SAM just scaffolded an entire serverless project for you. Let's look at what we got:

sam-app/
├── template.yaml          # The blueprint for your infrastructure
├── samconfig.toml         # SAM deployment configuration
├── hello-world/           # Your function code lives here
│   ├── app.ts             # Your actual Lambda function
│   ├── package.json       # Dependencies
│   └── tests/             # Unit tests
│       └── unit/
│           └── test-handler.test.ts
└── events/
    └── event.json         # A sample test event

The two files that matter most:

template.yaml — This describes your Lambda function and any AWS resources it needs. Think of it as the blueprint.
app.ts — This is your actual function code. The thing that runs when your Lambda gets invoked.

Understanding the template

Let's look at the key part of template.yaml — the function resource:

Resources:
  HelloWorldFunction:
    Type: AWS::Serverless::Function
    Properties:
      CodeUri: hello-world/
      Handler: app.lambdaHandler
      Runtime: nodejs24.x
      Architectures:
        - x86_64
      Events:
        HelloWorld:
          Type: Api
          Properties:
            Path: /hello
            Method: get
    Metadata:
      BuildMethod: esbuild
      BuildProperties:
        Minify: true
        Target: "es2020"
        Sourcemap: true
        EntryPoints:
          - app.ts

Here's what's going on:

Type: AWS::Serverless::Function — This tells SAM to create a Lambda function. SAM handles all the underlying CloudFormation resources for you.
CodeUri: hello-world/ — Points to the folder where your function code lives.
Handler: app.lambdaHandler — Tells Lambda which file and function to run.
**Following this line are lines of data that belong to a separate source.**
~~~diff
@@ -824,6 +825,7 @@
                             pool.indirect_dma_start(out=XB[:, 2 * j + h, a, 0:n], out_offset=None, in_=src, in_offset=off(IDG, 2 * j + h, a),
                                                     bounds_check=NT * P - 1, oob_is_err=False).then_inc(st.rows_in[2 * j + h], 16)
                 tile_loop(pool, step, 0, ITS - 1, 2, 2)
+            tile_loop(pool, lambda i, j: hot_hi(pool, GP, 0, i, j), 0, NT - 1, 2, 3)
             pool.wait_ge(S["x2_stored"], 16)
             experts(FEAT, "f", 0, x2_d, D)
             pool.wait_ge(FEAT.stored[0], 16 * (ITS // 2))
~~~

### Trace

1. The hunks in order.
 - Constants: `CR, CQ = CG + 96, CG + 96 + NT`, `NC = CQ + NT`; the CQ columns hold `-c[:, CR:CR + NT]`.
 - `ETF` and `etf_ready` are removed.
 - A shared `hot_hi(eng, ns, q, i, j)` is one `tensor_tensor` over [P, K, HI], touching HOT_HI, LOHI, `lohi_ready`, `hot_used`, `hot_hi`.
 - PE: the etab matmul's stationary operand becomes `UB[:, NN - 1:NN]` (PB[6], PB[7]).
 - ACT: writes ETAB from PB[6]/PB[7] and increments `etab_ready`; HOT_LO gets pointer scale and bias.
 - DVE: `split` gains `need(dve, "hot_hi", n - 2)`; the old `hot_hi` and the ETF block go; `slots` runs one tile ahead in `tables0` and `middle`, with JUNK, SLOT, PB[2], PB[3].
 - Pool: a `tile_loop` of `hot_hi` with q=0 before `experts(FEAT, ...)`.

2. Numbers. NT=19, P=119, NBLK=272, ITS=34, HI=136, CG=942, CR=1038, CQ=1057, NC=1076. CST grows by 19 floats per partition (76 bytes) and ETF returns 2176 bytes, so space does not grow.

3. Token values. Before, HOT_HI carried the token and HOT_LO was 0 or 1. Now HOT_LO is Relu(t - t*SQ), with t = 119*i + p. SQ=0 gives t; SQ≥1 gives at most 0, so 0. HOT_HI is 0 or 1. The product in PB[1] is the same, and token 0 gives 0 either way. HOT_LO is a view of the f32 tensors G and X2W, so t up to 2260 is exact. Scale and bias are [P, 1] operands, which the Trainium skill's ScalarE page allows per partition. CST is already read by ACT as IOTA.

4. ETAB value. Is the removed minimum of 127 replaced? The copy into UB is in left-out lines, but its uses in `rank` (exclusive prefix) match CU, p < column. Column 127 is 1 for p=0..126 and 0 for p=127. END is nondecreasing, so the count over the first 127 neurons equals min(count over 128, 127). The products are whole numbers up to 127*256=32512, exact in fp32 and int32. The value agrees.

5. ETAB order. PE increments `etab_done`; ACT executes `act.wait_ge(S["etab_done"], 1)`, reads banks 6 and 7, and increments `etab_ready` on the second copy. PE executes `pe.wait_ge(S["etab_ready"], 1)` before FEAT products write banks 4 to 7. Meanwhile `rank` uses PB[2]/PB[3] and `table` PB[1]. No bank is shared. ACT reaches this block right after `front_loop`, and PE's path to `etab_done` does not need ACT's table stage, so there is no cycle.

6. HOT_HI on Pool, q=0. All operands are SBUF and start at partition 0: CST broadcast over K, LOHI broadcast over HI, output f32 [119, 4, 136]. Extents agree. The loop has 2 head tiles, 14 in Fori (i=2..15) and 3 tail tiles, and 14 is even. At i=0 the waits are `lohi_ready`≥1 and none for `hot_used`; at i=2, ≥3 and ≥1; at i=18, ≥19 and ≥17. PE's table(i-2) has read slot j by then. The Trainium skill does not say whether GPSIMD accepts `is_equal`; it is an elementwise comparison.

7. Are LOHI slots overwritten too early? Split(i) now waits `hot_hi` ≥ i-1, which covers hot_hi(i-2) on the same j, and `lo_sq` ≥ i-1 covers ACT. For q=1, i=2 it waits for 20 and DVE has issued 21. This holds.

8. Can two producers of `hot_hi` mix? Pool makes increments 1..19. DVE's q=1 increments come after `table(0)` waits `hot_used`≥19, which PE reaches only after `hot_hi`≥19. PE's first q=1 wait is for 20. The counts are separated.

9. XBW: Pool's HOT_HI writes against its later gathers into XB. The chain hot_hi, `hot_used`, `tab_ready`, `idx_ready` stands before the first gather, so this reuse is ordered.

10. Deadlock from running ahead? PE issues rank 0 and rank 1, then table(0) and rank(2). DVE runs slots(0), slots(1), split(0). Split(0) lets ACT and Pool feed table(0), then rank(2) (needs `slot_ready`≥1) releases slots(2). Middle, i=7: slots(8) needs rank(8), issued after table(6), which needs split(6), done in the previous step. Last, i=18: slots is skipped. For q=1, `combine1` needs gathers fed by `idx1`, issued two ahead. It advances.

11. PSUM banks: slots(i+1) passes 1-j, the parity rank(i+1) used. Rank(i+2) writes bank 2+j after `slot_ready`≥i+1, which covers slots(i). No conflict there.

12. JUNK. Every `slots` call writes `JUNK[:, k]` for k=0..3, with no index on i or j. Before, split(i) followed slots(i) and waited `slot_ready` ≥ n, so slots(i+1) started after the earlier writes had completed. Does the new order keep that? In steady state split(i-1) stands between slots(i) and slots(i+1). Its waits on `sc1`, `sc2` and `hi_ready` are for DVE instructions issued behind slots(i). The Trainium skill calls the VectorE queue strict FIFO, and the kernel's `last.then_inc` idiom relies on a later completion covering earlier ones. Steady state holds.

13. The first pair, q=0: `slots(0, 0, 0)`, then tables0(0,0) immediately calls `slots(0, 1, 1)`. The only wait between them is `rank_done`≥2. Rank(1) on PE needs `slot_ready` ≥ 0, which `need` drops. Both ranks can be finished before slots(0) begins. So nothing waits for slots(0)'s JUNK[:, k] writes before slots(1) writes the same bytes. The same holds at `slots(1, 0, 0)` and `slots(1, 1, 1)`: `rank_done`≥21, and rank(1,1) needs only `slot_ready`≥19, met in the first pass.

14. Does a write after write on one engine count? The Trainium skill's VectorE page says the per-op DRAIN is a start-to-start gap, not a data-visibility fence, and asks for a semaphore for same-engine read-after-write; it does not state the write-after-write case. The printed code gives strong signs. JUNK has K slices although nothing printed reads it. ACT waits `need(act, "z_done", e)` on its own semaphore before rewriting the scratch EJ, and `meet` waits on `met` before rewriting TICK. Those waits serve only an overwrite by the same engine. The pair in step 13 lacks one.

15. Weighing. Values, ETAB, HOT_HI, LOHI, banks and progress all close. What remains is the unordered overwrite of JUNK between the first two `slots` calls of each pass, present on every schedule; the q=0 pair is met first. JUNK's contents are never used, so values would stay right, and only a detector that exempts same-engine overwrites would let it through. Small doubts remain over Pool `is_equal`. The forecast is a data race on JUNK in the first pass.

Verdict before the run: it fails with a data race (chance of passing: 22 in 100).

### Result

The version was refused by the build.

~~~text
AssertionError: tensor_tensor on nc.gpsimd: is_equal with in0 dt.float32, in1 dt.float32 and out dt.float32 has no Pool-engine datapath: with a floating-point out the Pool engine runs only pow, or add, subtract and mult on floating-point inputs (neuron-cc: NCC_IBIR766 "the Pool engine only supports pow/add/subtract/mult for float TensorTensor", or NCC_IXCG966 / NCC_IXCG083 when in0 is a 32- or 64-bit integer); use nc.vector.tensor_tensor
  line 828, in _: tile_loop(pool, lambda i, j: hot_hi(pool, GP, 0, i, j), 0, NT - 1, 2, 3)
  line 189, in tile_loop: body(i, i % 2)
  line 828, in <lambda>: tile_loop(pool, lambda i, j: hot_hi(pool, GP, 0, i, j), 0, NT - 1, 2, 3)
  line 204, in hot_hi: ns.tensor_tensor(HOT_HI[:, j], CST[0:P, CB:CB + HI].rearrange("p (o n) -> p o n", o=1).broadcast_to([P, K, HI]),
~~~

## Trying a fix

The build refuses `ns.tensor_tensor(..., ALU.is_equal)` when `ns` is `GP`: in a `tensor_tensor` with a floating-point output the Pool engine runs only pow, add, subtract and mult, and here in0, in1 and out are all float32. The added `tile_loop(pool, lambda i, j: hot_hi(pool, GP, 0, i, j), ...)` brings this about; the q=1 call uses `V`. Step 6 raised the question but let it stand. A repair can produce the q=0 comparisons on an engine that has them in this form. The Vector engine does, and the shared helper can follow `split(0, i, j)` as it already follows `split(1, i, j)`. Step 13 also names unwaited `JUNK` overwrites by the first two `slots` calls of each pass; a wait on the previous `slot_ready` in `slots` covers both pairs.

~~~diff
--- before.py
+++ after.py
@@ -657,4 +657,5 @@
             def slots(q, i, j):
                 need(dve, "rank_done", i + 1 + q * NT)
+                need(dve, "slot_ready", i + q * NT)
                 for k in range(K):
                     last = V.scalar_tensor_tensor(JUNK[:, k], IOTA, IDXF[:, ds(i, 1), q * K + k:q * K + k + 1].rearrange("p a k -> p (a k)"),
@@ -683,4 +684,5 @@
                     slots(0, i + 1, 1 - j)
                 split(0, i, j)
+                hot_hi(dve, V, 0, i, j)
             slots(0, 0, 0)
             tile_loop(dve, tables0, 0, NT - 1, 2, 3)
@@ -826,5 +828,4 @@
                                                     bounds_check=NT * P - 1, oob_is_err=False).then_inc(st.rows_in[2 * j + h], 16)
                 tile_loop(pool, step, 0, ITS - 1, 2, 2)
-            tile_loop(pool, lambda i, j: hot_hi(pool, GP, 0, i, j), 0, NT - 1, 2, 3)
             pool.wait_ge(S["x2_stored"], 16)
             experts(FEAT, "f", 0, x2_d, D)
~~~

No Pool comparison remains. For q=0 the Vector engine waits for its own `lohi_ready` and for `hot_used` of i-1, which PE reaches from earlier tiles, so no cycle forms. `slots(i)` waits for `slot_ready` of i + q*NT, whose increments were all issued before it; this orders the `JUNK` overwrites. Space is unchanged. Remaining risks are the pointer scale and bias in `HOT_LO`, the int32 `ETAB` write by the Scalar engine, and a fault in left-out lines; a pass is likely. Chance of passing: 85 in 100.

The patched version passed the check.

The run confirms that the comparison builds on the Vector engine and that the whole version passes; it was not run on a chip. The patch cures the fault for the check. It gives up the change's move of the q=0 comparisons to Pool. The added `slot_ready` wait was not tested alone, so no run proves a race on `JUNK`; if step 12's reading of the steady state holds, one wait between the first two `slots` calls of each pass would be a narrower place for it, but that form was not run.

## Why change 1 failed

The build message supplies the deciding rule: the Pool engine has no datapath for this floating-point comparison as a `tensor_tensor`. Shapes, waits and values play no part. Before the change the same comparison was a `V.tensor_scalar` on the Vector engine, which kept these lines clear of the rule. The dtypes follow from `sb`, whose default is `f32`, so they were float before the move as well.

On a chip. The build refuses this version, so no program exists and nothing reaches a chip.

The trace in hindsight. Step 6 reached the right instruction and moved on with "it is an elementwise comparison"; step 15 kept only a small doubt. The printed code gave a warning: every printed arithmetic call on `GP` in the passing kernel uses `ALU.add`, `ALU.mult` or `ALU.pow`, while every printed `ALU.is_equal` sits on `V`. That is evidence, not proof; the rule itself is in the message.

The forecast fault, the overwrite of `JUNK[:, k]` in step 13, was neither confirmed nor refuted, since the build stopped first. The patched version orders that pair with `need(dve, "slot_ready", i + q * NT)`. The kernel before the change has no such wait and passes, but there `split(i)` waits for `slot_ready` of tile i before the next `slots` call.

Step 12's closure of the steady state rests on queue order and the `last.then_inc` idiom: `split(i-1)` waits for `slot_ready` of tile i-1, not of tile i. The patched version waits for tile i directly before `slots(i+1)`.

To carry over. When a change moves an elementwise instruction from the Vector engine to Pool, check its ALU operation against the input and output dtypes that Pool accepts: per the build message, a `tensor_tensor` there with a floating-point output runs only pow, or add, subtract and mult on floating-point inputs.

In this case, the lambdaHandler export in app.ts.
Runtime: nodejs24.x — The Node.js version your function runs on.

The magic is in the Events section. By adding an event with Type: Api, SAM automatically creates an API Gateway for you — no extra configuration needed. You didn't define an API Gateway resource anywhere, but SAM sees that your function wants to respond to HTTP requests at GET /hello and wires it all up behind the scenes. One line, and you've got a fully managed API endpoint in front of your Lambda.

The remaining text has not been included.